Please retype the line that contains "theory: 800, within 0.5%." and all lines that follow it to the end of the entries below, exactly as they stand, with nothing added.

[Data for this exercise — start]

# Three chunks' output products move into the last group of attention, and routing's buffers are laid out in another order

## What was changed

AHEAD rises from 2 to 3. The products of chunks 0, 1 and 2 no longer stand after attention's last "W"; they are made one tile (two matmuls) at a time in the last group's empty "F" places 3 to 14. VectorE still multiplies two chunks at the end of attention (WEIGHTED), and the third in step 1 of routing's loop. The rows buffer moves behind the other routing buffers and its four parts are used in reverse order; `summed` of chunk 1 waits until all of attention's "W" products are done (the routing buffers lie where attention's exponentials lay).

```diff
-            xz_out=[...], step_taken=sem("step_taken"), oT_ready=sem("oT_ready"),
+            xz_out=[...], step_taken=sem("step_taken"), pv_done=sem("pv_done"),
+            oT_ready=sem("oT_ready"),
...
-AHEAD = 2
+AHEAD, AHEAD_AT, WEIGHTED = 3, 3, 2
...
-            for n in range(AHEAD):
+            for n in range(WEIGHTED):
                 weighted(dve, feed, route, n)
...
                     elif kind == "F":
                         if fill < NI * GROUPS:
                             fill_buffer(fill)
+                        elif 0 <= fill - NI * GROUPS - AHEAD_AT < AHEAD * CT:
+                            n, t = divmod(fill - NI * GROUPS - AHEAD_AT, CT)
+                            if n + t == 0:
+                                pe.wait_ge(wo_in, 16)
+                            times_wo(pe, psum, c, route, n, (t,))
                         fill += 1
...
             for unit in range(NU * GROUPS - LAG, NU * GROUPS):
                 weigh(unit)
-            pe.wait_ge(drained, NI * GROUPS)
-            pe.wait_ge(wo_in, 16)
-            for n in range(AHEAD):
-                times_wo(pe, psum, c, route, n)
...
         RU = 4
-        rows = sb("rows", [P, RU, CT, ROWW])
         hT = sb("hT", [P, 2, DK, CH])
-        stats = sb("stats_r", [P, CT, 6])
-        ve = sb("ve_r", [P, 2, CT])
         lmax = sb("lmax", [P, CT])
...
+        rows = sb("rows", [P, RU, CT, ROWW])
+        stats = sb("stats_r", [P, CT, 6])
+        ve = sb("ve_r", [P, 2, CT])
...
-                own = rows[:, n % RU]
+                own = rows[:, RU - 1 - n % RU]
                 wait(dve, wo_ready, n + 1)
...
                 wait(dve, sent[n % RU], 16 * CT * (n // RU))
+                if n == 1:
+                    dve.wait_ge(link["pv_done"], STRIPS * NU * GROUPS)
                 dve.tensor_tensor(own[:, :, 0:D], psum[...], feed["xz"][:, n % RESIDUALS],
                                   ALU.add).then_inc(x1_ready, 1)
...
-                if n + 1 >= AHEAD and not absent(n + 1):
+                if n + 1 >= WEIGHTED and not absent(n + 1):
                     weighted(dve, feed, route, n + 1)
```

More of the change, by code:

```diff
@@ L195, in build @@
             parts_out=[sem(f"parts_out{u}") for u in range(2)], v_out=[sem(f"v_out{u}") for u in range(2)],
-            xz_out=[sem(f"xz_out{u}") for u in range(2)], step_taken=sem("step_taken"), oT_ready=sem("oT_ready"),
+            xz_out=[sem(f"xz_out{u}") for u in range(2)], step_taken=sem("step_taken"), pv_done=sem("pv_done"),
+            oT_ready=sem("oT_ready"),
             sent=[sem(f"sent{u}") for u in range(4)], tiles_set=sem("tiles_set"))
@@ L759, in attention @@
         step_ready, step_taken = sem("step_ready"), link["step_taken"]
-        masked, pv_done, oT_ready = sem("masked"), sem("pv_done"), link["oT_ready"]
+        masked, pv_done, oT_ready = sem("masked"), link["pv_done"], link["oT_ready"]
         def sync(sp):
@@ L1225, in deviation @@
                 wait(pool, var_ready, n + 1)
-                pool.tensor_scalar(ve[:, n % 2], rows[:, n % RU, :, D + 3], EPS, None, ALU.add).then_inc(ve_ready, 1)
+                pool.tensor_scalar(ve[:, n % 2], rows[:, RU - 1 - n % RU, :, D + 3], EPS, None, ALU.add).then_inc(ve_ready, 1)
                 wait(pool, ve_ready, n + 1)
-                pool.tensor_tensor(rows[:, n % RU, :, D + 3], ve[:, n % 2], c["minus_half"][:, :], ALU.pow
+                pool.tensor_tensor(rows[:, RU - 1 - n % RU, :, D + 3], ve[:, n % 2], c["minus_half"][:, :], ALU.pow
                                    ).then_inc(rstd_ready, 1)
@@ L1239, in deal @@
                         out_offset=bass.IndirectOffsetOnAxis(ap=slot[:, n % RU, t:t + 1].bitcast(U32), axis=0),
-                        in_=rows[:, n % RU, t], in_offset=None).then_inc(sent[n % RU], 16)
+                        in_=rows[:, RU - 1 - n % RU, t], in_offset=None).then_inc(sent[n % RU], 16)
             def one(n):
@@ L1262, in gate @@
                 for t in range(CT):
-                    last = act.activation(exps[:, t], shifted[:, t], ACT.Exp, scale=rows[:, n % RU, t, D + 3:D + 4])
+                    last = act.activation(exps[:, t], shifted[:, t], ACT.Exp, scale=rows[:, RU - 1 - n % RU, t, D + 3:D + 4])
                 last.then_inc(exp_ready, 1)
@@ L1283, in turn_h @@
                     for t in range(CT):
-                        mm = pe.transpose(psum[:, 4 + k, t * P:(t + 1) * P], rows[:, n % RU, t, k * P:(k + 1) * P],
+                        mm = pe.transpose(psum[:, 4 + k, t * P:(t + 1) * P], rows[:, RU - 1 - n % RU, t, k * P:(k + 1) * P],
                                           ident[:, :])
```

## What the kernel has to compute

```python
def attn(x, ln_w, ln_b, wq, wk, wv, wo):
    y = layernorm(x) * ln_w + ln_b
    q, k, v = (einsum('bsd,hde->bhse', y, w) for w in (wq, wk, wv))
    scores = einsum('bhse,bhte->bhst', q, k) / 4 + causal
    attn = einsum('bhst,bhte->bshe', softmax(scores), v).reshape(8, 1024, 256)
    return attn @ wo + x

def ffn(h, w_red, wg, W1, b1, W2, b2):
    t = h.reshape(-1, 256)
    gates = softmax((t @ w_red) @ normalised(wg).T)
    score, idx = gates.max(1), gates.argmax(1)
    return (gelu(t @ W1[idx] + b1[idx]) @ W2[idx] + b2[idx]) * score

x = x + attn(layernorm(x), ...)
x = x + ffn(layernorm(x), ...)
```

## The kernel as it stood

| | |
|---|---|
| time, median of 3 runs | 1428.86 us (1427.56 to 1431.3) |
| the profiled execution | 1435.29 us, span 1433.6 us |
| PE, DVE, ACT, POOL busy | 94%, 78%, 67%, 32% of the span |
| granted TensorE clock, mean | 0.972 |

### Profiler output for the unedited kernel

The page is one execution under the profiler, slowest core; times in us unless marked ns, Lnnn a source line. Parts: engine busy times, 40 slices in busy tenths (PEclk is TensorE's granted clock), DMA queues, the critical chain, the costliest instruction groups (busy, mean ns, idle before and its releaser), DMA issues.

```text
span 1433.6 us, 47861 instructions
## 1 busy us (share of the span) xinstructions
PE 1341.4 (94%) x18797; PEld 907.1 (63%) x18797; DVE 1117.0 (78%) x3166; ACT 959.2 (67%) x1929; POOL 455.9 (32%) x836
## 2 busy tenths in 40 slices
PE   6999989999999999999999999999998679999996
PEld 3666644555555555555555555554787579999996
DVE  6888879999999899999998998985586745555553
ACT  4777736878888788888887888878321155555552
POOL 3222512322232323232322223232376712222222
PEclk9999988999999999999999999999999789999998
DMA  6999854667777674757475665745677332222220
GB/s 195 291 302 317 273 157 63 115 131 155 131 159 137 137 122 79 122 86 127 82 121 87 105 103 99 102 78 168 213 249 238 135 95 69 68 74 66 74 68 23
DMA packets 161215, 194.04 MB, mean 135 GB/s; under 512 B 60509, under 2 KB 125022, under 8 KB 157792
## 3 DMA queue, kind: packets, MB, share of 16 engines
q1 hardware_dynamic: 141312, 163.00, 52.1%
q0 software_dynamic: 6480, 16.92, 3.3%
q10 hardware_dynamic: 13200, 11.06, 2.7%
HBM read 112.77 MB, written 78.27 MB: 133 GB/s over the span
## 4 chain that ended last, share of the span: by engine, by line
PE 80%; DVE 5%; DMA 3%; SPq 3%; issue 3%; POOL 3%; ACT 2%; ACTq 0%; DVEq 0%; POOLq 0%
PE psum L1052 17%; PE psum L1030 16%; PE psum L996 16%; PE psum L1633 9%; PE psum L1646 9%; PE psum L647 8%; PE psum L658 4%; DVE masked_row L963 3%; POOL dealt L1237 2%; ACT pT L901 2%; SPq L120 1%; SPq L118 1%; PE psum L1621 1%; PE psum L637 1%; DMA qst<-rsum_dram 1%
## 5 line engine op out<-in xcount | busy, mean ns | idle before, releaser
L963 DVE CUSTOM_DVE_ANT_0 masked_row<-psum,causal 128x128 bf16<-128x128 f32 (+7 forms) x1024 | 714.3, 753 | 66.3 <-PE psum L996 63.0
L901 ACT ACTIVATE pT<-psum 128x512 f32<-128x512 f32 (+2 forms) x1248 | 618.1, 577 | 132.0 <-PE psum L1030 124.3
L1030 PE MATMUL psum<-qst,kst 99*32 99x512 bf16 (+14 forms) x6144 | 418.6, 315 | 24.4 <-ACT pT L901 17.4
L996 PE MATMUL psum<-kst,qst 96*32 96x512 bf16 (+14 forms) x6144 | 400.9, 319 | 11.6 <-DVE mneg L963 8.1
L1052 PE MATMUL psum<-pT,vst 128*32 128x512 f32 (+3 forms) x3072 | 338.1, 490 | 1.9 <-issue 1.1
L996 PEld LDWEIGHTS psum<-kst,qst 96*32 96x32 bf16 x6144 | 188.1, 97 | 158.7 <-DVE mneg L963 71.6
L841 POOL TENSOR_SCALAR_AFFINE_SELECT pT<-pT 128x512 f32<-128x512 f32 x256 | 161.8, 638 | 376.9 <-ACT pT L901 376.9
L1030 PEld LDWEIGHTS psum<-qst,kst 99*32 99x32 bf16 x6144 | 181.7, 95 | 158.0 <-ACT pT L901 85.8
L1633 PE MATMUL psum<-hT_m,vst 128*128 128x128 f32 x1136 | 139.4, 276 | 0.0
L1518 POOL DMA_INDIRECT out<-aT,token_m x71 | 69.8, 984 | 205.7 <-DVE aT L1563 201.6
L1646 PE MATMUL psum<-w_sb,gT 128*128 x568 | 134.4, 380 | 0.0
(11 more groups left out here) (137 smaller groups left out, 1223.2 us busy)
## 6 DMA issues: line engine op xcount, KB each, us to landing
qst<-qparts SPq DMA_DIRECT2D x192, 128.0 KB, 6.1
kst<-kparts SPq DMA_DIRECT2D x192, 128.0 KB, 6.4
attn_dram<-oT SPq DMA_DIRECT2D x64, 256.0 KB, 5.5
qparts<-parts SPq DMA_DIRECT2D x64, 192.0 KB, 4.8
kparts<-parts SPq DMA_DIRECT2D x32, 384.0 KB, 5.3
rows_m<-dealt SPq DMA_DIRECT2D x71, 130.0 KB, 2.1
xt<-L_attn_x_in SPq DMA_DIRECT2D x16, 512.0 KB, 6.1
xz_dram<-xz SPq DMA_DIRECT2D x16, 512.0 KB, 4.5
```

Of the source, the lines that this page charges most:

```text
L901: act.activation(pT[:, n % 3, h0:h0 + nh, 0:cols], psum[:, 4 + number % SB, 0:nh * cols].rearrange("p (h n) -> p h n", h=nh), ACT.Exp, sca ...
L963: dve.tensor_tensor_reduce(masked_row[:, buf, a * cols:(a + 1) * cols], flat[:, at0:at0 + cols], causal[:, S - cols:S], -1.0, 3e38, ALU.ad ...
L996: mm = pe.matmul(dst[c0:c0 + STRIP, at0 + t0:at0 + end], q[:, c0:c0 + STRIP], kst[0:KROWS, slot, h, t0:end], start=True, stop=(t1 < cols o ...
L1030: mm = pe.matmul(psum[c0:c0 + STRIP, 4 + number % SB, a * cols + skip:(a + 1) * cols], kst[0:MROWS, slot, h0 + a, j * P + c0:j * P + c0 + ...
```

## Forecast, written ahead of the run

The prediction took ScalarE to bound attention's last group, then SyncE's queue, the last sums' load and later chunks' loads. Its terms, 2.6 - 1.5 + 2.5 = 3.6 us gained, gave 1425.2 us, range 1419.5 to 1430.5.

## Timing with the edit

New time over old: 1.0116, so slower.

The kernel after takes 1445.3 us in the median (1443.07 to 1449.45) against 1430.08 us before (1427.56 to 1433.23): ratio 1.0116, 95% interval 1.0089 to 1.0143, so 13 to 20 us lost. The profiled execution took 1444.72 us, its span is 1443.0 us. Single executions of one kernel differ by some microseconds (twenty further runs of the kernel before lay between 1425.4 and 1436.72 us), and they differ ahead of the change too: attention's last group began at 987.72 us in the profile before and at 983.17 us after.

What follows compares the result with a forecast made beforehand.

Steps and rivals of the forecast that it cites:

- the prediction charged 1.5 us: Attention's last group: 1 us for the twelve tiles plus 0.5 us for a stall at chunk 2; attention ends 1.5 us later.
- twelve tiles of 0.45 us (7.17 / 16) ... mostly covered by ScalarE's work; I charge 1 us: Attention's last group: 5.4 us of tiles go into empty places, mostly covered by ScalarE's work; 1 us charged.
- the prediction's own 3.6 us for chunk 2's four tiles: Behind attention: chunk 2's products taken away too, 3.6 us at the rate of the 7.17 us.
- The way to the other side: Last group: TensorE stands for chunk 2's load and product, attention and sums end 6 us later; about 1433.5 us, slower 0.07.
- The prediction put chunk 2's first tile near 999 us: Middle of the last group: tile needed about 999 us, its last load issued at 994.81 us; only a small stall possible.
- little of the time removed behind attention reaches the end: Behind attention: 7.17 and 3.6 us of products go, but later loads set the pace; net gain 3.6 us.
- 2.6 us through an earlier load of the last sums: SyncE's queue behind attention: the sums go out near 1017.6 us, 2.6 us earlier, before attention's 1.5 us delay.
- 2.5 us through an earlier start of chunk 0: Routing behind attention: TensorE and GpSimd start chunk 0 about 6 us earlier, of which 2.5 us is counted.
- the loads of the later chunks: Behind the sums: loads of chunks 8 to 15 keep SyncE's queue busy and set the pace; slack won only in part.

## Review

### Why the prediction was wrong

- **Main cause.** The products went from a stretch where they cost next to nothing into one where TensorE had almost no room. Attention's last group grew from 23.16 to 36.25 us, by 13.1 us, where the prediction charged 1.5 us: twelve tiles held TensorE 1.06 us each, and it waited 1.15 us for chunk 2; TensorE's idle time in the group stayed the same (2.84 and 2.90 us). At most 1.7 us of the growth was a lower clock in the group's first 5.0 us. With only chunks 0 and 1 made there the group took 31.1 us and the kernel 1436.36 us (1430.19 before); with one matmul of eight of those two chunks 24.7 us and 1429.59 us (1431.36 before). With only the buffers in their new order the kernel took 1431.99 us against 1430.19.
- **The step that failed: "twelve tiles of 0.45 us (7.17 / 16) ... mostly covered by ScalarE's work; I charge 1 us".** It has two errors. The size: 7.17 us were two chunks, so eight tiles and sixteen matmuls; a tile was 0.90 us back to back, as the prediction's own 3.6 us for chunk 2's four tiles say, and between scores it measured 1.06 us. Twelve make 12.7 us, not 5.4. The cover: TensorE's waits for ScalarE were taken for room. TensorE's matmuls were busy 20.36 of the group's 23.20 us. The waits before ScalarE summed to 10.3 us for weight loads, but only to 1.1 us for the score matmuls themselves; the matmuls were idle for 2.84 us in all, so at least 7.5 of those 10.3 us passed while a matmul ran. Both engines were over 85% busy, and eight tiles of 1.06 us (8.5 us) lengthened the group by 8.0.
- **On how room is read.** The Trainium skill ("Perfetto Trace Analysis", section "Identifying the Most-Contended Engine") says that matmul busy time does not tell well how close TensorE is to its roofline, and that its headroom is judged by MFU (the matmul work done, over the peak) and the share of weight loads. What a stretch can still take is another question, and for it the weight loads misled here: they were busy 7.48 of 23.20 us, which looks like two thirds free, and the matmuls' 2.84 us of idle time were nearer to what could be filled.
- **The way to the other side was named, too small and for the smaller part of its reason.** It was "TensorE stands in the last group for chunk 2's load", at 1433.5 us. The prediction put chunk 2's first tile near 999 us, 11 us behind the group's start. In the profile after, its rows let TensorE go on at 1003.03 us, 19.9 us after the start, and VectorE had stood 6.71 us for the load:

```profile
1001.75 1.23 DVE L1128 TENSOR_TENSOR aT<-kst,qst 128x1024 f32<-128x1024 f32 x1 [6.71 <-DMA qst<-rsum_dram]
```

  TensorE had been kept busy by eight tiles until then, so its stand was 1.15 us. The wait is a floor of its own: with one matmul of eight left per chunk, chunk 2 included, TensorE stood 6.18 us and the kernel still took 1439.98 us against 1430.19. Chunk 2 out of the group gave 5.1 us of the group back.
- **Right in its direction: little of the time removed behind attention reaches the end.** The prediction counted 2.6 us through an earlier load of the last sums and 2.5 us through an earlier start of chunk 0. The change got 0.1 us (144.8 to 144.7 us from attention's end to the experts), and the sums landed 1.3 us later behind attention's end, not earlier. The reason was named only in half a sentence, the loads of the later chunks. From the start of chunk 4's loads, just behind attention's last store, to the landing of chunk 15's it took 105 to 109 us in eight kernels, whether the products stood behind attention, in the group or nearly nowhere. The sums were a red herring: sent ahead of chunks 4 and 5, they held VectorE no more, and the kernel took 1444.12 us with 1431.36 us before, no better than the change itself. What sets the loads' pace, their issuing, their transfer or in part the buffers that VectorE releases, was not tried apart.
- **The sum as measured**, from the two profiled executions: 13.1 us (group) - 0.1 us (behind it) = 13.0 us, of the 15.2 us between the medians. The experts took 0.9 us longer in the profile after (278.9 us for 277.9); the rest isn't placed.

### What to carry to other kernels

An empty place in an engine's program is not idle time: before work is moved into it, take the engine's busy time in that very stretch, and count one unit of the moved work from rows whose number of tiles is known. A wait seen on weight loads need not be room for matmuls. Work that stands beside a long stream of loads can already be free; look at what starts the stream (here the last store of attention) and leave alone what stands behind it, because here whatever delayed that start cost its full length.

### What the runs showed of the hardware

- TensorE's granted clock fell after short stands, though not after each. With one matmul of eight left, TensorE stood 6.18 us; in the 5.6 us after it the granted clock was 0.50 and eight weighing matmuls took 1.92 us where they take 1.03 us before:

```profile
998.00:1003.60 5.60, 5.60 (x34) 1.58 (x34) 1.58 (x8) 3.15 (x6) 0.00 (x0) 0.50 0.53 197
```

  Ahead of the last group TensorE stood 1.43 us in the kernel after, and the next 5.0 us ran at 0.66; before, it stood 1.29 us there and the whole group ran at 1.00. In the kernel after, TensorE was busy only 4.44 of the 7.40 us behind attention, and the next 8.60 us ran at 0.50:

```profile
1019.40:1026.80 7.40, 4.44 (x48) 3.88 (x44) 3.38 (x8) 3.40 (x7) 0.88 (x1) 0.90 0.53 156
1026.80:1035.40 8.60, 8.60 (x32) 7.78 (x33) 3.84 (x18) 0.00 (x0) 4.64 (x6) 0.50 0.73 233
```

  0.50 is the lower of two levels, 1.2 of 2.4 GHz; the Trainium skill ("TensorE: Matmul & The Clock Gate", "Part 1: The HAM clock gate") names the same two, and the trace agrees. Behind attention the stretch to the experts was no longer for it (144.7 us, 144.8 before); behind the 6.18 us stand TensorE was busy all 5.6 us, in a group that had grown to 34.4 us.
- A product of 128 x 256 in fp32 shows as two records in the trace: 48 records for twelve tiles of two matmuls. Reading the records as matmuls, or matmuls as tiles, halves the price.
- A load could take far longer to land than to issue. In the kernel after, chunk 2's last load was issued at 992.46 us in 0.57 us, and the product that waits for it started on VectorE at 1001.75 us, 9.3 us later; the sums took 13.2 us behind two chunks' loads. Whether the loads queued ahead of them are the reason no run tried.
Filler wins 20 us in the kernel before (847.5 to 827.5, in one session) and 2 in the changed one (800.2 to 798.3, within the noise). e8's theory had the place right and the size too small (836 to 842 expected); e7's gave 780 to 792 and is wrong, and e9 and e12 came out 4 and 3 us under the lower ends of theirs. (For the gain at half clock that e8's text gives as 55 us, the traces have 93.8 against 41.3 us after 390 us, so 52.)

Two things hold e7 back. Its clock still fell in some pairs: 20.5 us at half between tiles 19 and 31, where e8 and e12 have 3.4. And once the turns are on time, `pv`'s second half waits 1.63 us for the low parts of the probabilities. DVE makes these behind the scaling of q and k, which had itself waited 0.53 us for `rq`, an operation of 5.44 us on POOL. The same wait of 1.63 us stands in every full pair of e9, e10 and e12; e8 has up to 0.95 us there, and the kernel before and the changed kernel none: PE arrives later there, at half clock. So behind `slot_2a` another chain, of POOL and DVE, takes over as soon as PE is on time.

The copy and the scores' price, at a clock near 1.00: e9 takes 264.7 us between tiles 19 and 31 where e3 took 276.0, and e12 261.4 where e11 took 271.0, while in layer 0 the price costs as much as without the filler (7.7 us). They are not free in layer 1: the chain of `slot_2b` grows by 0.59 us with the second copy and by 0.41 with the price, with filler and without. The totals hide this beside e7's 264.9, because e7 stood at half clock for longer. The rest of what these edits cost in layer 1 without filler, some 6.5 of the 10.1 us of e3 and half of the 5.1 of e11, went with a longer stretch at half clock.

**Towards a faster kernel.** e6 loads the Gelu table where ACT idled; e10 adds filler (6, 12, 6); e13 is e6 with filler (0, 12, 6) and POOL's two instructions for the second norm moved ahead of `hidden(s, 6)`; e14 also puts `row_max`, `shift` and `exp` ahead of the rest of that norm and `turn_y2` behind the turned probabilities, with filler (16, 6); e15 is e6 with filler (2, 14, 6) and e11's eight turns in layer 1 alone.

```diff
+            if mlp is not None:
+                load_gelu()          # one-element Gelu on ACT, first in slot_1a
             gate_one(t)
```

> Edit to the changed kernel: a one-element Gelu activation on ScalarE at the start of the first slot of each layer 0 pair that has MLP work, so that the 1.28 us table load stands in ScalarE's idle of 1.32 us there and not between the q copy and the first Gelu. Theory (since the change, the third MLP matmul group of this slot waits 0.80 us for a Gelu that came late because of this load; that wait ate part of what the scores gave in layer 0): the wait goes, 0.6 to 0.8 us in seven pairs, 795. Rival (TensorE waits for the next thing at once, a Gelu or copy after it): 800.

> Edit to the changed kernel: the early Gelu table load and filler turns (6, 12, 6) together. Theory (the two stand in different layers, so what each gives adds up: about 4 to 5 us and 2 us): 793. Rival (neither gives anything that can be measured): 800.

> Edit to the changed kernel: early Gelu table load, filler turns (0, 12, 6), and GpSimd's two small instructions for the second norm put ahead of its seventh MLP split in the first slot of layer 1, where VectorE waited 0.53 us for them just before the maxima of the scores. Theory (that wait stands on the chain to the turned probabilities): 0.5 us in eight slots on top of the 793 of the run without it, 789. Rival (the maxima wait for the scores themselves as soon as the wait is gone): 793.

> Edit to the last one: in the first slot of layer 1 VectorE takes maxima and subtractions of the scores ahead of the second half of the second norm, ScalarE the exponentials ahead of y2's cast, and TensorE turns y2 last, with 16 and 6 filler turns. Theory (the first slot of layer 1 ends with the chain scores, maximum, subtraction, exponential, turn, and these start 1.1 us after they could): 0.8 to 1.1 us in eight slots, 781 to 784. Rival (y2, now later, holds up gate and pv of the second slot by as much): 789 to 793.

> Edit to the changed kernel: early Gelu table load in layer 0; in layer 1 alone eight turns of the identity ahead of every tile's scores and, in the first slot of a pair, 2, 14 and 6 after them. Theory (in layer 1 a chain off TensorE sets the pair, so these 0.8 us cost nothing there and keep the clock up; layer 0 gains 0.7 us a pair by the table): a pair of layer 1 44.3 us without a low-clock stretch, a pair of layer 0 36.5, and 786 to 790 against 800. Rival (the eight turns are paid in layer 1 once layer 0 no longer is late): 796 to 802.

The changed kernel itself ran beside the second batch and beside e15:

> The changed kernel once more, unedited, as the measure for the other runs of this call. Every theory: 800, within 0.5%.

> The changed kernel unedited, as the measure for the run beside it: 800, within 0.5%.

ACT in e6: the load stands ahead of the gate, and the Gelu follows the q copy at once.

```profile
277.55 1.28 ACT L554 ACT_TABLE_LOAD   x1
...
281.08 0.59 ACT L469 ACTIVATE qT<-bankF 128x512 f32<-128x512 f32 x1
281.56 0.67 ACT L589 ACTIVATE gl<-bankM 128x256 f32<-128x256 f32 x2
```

[Data for this exercise — finish]

Response area –
> The changed kernel once more, unedited, as the measure for the other runs of this call. Every theory: 800, within 0.5%.

> The changed kernel unedited, as the measure for the run beside it: 800, within 0.5%.

ACT in e6: the load stands ahead of the gate, and the Gelu follows the q copy at once.

```profile
277.55 1.28 ACT L554 ACT_TABLE_LOAD   x1
...
281.08 0.59 ACT L469 ACTIVATE qT<-bankF 128x512 f32<-128x512 f32 x1
281.56 0.67 ACT L589 ACTIVATE gl<-bankM 128x256 f32<-128x256 f32 x2
```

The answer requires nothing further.